American actor and comedian (1907–1988)

Joe Besser (born Jessel Besser; August 12, 1907 – March 1, 1988) was an American actor and comedian known for his impish humor and wimpy characters. He is best known for his brief stint as a member of The Three Stooges from 1957 to 1959. He is also remembered for his television roles: Stinky, the bratty man-child on The Abbott and Costello Show, and Jillson, the maintenance man on The Joey Bishop Show.

==Early life==
Besser was born in St. Louis, Missouri, on August 12, 1907. He was the ninth child of Morris and Fanny [Fecht] Besser, Jewish immigrants from Eastern Europe. He had seven older sisters and an older brother, Manny, who was in show business, primarily as an ethnic Jewish comic. From an early age, Joe was fascinated with show business, especially the magic act of Howard Thurston that visited St.
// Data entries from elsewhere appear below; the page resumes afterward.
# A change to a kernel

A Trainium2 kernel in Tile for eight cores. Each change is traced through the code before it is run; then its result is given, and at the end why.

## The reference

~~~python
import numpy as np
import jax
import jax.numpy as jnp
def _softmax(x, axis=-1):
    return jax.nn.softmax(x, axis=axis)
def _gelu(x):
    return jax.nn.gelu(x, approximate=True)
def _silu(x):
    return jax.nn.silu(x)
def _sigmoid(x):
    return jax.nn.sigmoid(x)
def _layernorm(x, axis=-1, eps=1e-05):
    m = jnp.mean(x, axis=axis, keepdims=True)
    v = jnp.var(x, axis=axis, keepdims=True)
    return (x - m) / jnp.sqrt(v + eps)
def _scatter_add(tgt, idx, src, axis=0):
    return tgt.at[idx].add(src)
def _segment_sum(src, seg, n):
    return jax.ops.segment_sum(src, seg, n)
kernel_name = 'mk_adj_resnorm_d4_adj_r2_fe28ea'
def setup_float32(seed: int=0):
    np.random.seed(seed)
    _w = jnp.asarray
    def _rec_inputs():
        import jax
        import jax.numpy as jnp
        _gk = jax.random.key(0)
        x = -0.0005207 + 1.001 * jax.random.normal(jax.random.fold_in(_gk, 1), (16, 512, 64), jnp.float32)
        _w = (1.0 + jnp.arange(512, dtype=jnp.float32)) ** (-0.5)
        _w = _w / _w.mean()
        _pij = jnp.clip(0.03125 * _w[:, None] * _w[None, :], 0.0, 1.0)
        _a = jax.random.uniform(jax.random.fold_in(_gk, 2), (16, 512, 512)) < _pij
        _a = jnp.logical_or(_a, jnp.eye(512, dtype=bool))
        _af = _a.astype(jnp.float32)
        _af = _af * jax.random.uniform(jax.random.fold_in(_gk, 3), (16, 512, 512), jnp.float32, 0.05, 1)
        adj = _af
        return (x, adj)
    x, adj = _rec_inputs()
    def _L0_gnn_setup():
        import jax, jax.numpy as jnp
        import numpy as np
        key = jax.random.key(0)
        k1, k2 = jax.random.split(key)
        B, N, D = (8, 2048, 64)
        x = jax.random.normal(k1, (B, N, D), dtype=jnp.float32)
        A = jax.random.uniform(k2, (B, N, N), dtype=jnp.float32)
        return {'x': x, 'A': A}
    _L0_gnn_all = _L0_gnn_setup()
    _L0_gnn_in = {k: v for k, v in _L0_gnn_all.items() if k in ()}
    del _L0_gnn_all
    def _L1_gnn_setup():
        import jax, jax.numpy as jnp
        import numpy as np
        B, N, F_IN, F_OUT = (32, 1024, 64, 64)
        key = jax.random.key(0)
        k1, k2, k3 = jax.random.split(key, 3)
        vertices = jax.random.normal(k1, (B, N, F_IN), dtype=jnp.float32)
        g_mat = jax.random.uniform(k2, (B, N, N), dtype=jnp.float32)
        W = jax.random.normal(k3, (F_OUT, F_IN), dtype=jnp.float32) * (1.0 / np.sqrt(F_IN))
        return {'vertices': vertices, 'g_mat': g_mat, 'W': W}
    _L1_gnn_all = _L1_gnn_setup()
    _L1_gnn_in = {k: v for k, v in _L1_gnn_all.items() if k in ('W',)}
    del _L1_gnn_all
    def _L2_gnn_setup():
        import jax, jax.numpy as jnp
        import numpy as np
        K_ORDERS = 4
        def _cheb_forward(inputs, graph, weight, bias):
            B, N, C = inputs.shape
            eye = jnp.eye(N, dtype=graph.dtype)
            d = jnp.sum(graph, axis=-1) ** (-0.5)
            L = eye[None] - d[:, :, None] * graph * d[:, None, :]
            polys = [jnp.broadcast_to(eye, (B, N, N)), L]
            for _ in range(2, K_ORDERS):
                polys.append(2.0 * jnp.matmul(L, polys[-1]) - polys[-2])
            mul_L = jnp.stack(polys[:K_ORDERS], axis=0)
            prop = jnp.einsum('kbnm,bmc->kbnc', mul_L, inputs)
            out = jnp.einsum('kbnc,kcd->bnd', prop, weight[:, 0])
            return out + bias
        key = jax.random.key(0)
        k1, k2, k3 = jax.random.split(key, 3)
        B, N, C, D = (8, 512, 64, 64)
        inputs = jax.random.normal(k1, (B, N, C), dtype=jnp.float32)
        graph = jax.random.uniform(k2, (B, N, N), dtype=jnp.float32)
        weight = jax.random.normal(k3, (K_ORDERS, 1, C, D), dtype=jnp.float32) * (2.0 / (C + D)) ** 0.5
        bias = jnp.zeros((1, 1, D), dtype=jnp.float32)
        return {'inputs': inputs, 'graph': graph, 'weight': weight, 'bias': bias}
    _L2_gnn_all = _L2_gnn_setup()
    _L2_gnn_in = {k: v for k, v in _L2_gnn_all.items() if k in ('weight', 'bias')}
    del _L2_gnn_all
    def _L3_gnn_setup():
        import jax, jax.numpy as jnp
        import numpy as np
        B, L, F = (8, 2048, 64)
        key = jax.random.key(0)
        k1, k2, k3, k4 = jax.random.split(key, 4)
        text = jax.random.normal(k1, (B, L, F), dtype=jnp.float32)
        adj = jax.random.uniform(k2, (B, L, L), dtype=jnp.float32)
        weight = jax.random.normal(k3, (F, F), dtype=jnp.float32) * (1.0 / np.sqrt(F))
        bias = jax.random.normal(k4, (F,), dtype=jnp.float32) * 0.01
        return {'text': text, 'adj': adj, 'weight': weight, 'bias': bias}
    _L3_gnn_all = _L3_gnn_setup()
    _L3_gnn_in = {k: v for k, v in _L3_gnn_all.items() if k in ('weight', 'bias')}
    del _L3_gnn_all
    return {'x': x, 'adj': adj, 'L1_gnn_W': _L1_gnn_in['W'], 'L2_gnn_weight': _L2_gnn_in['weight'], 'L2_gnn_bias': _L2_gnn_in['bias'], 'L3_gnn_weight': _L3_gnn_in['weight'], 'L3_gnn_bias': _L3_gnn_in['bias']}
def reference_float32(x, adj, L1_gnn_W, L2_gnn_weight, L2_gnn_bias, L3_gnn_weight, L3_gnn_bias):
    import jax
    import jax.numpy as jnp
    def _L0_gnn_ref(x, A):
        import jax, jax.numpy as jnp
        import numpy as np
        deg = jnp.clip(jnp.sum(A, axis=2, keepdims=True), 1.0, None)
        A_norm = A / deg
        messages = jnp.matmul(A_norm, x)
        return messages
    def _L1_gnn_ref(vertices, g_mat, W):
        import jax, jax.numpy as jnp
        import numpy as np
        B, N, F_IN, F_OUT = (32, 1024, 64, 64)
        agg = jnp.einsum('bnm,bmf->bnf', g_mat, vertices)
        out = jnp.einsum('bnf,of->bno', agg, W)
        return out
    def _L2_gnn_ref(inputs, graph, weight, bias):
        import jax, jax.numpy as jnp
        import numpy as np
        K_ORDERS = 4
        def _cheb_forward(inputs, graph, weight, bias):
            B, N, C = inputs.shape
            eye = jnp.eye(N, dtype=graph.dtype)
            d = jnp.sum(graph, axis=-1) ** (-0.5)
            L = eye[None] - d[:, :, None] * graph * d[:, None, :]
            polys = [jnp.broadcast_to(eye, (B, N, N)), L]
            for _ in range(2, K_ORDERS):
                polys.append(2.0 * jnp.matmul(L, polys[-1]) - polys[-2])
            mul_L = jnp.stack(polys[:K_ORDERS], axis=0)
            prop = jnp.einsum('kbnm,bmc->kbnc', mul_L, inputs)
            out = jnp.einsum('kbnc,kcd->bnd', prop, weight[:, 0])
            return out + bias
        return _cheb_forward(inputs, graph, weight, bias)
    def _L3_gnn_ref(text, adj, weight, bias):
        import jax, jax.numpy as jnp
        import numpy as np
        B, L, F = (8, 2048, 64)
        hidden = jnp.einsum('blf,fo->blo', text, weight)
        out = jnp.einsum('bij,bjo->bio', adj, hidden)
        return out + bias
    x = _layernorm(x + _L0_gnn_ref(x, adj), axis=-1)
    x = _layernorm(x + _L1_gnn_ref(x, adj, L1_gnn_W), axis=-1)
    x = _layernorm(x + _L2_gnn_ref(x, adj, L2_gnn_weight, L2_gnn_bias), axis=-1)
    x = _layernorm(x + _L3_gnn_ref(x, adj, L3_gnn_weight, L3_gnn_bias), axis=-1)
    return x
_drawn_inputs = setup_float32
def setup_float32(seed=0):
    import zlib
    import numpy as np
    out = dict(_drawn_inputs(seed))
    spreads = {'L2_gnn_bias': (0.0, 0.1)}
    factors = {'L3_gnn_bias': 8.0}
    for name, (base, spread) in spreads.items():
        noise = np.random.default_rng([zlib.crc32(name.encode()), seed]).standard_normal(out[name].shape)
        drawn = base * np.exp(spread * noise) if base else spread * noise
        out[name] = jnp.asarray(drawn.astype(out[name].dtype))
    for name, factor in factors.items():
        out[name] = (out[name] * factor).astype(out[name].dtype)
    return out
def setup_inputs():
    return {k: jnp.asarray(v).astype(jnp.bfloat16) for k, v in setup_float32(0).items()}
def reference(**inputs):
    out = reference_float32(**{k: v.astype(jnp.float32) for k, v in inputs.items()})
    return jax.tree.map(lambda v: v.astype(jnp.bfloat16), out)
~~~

Louis annually. When Joe was 12, Thurston allowed him to be an audience plant. Besser was so excited by this that he sneaked into Thurston's train after the St. Louis run of the show and was discovered the next day in Detroit sleeping on top of the lion's cage.

Thurston informed Besser's parents of the situation and trained him as an assistant. The first act involved pulling a rabbit out of a hat. The trick involved two rabbits, one hidden in a pocket of Thurston's cape. But young Besser was so nervous that he botched it badly, pulling out the rabbit from the cape at the same time the other rabbit was on display, before the trick had been performed. The audience roared with laughter, and Besser from then on was assigned "comic mishap" roles only. Besser was placed by St. Louis juvenile authorities in a "corrective school" (reform school) at age 12.

== Acting career ==
Besser remained in show business and developed a comic character: an impish but whiny and bratty man who was easily excitable and upset, throwing temper tantrums with little provocation. Besser, with his frequent outbursts of "You crazy, youuuuu!" and "Not so faaaaaast!" or "Not so harrrrd!!" became a vaudeville headliner, and movie and radio appearances soon followed.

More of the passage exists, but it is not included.